Down to the last line, repeat the entries exactly.
*** Begin section ***
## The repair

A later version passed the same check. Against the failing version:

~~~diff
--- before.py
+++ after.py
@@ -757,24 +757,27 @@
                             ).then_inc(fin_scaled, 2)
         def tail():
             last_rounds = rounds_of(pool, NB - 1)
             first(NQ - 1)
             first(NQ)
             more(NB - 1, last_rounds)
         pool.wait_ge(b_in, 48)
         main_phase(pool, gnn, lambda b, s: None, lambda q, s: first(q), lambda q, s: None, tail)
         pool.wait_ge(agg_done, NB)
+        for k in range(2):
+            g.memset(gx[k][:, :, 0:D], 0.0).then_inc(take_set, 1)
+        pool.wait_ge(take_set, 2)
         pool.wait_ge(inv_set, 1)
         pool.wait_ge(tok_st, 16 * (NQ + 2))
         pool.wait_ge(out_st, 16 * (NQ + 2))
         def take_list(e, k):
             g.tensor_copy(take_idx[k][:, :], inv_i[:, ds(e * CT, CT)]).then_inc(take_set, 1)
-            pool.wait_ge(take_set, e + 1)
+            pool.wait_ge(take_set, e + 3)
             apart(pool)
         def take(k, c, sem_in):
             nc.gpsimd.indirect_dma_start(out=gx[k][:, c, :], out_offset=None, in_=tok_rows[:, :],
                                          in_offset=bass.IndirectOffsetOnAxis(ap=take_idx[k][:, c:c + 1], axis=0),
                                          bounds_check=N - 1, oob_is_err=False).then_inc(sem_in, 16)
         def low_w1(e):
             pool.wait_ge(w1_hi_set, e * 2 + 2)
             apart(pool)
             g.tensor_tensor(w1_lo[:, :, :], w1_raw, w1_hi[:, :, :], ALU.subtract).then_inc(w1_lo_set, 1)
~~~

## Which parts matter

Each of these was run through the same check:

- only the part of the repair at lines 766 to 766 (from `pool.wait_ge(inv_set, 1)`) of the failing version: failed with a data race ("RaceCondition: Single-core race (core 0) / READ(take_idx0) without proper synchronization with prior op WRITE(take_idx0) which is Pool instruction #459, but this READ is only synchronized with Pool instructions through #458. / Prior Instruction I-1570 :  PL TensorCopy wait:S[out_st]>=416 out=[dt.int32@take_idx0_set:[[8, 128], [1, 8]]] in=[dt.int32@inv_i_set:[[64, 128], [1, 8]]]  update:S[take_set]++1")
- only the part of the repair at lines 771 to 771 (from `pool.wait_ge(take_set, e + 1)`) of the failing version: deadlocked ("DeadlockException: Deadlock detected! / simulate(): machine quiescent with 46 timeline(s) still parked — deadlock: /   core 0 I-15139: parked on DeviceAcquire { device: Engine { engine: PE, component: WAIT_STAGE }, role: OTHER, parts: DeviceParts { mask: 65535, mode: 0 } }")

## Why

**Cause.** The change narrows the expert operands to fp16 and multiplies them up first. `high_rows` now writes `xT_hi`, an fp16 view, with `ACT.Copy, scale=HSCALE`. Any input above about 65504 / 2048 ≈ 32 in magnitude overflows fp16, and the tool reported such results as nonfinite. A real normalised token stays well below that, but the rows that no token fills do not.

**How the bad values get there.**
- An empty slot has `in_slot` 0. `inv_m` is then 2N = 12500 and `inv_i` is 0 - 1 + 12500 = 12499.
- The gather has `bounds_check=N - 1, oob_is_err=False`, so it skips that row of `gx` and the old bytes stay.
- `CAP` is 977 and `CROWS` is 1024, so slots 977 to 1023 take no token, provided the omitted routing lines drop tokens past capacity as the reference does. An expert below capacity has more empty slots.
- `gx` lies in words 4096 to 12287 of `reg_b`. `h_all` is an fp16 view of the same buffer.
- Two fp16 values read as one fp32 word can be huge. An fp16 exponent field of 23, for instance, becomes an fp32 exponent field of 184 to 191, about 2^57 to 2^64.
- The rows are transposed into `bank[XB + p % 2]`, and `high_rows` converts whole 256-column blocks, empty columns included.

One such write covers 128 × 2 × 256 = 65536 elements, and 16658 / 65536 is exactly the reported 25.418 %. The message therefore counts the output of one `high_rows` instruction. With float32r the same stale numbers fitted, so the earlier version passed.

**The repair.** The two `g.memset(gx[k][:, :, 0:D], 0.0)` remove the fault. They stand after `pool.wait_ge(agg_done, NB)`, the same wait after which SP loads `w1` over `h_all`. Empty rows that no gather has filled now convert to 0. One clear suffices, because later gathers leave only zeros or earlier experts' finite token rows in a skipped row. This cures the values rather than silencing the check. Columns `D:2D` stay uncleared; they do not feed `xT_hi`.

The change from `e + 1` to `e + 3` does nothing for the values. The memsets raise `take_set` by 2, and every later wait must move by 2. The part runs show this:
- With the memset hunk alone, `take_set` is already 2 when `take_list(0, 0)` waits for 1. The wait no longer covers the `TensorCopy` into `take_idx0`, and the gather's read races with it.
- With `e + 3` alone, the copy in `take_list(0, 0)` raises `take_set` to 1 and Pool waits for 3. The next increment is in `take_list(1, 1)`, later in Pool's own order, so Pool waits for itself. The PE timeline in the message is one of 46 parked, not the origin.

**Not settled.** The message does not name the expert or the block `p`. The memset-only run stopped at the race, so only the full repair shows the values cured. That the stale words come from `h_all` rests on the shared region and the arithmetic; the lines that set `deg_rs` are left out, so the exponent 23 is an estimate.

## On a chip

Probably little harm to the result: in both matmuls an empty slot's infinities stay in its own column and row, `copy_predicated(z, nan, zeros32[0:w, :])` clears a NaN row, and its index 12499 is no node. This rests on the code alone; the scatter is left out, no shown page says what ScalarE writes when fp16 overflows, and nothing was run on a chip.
*** End section ***
> [OUTPUT]:
## The repair

A later version passed the same check. Against the failing version:

~~~diff
--- before.py
+++ after.py
@@ -757,24 +757,27 @@
                             ).then_inc(fin_scaled, 2)
         def tail():
             last_rounds = rounds_of(pool, NB - 1)
             first(NQ - 1)
             first(NQ)
             more(NB - 1, last_rounds)
         pool.wait_ge(b_in, 48)
         main_phase(pool, gnn, lambda b, s: None, lambda q, s: first(q), lambda q, s: None, tail)
         pool.wait_ge(agg_done, NB)
+        for k in range(2):
+            g.memset(gx[k][:, :, 0:D], 0.0).then_inc(take_set, 1)
+        pool.wait_ge(take_set, 2)
         pool.wait_ge(inv_set, 1)
         pool.wait_ge(tok_st, 16 * (NQ + 2))
         pool.wait_ge(out_st, 16 * (NQ + 2))
         def take_list(e, k):
             g.tensor_copy(take_idx[k][:, :], inv_i[:, ds(e * CT, CT)]).then_inc(take_set, 1)
-            pool.wait_ge(take_set, e + 1)
+            pool.wait_ge(take_set, e + 3)
             apart(pool)
         def take(k, c, sem_in):
             nc.gpsimd.indirect_dma_start(out=gx[k][:, c, :], out_offset=None, in_=tok_rows[:, :],
                                          in_offset=bass.IndirectOffsetOnAxis(ap=take_idx[k][:, c:c + 1], axis=0),
                                          bounds_check=N - 1, oob_is_err=False).then_inc(sem_in, 16)
         def low_w1(e):
             pool.wait_ge(w1_hi_set, e * 2 + 2)
             apart(pool)
             g.tensor_tensor(w1_lo[:, :, :], w1_raw, w1_hi[:, :, :], ALU.subtract).then_inc(w1_lo_set, 1)
~~~

## Which parts matter

Each of these was run through the same check:

- only the part of the repair at lines 766 to 766 (from `pool.wait_ge(inv_set, 1)`) of the failing version: failed with a data race ("RaceCondition: Single-core race (core 0) / READ(take_idx0) without proper synchronization with prior op WRITE(take_idx0) which is Pool instruction #459, but this READ is only synchronized with Pool instructions through #458. / Prior Instruction I-1570 :  PL TensorCopy wait:S[out_st]>=416 out=[dt.int32@take_idx0_set:[[8, 128], [1, 8]]] in=[dt.int32@inv_i_set:[[64, 128], [1, 8]]]  update:S[take_set]++1")
- only the part of the repair at lines 771 to 771 (from `pool.wait_ge(take_set, e + 1)`) of the failing version: deadlocked ("DeadlockException: Deadlock detected! / simulate(): machine quiescent with 46 timeline(s) still parked — deadlock: /   core 0 I-15139: parked on DeviceAcquire { device: Engine { engine: PE, component: WAIT_STAGE }, role: OTHER, parts: DeviceParts { mask: 65535, mode: 0 } }")

## Why

**Cause.** The change narrows the expert operands to fp16 and multiplies them up first. `high_rows` now writes `xT_hi`, an fp16 view, with `ACT.Copy, scale=HSCALE`. Any input above about 65504 / 2048 ≈ 32 in magnitude overflows fp16, and the tool reported such results as nonfinite. A real normalised token stays well below that, but the rows that no token fills do not.

**How the bad values get there.**
- An empty slot has `in_slot` 0. `inv_m` is then 2N = 12500 and `inv_i` is 0 - 1 + 12500 = 12499.
- The gather has `bounds_check=N - 1, oob_is_err=False`, so it skips that row of `gx` and the old bytes stay.
- `CAP` is 977 and `CROWS` is 1024, so slots 977 to 1023 take no token, provided the omitted routing lines drop tokens past capacity as the reference does. An expert below capacity has more empty slots.
- `gx` lies in words 4096 to 12287 of `reg_b`. `h_all` is an fp16 view of the same buffer.
- Two fp16 values read as one fp32 word can be huge. An fp16 exponent field of 23, for instance, becomes an fp32 exponent field of 184 to 191, about 2^57 to 2^64.
- The rows are transposed into `bank[XB + p % 2]`, and `high_rows` converts whole 256-column blocks, empty columns included.

One such write covers 128 × 2 × 256 = 65536 elements, and 16658 / 65536 is exactly the reported 25.418 %. The message therefore counts the output of one `high_rows` instruction. With float32r the same stale numbers fitted, so the earlier version passed.

**The repair.** The two `g.memset(gx[k][:, :, 0:D], 0.0)` remove the fault. They stand after `pool.wait_ge(agg_done, NB)`, the same wait after which SP loads `w1` over `h_all`. Empty rows that no gather has filled now convert to 0. One clear suffices, because later gathers leave only zeros or earlier experts' finite token rows in a skipped row. This cures the values rather than silencing the check. Columns `D:2D` stay uncleared; they do not feed `xT_hi`.

The change from `e + 1` to `e + 3` does nothing for the values. The memsets raise `take_set` by 2, and every later wait must move by 2. The part runs show this:
- With the memset hunk alone, `take_set` is already 2 when `take_list(0, 0)` waits for 1. The wait no longer covers the `TensorCopy` into `take_idx0`, and the gather's read races with it.
- With `e + 3` alone, the copy in `take_list(0, 0)` raises `take_set` to 1 and Pool waits for 3. The next increment is in `take_list(1, 1)`, later in Pool's own order, so Pool waits for itself. The PE timeline in the message is one of 46 parked, not the origin.

**Not settled.** The message does not name the expert or the block `p`. The memset-only run stopped at the race, so only the full repair shows the values cured. That the stale words come from `h_all` rests on the shared region and the arithmetic; the lines that set `deg_rs` are left out, so the exponent 23 is an estimate.

## On a chip

Probably little harm to the result: in both matmuls an empty slot's infinities stay in its own column and row, `copy_predicated(z, nan, zeros32[0:w, :])` clears a NaN row, and its index 12499 is no node. This rests on the code alone; the scatter is left out, no shown page says what ScalarE writes when fp16 overflows, and nothing was run on a chip.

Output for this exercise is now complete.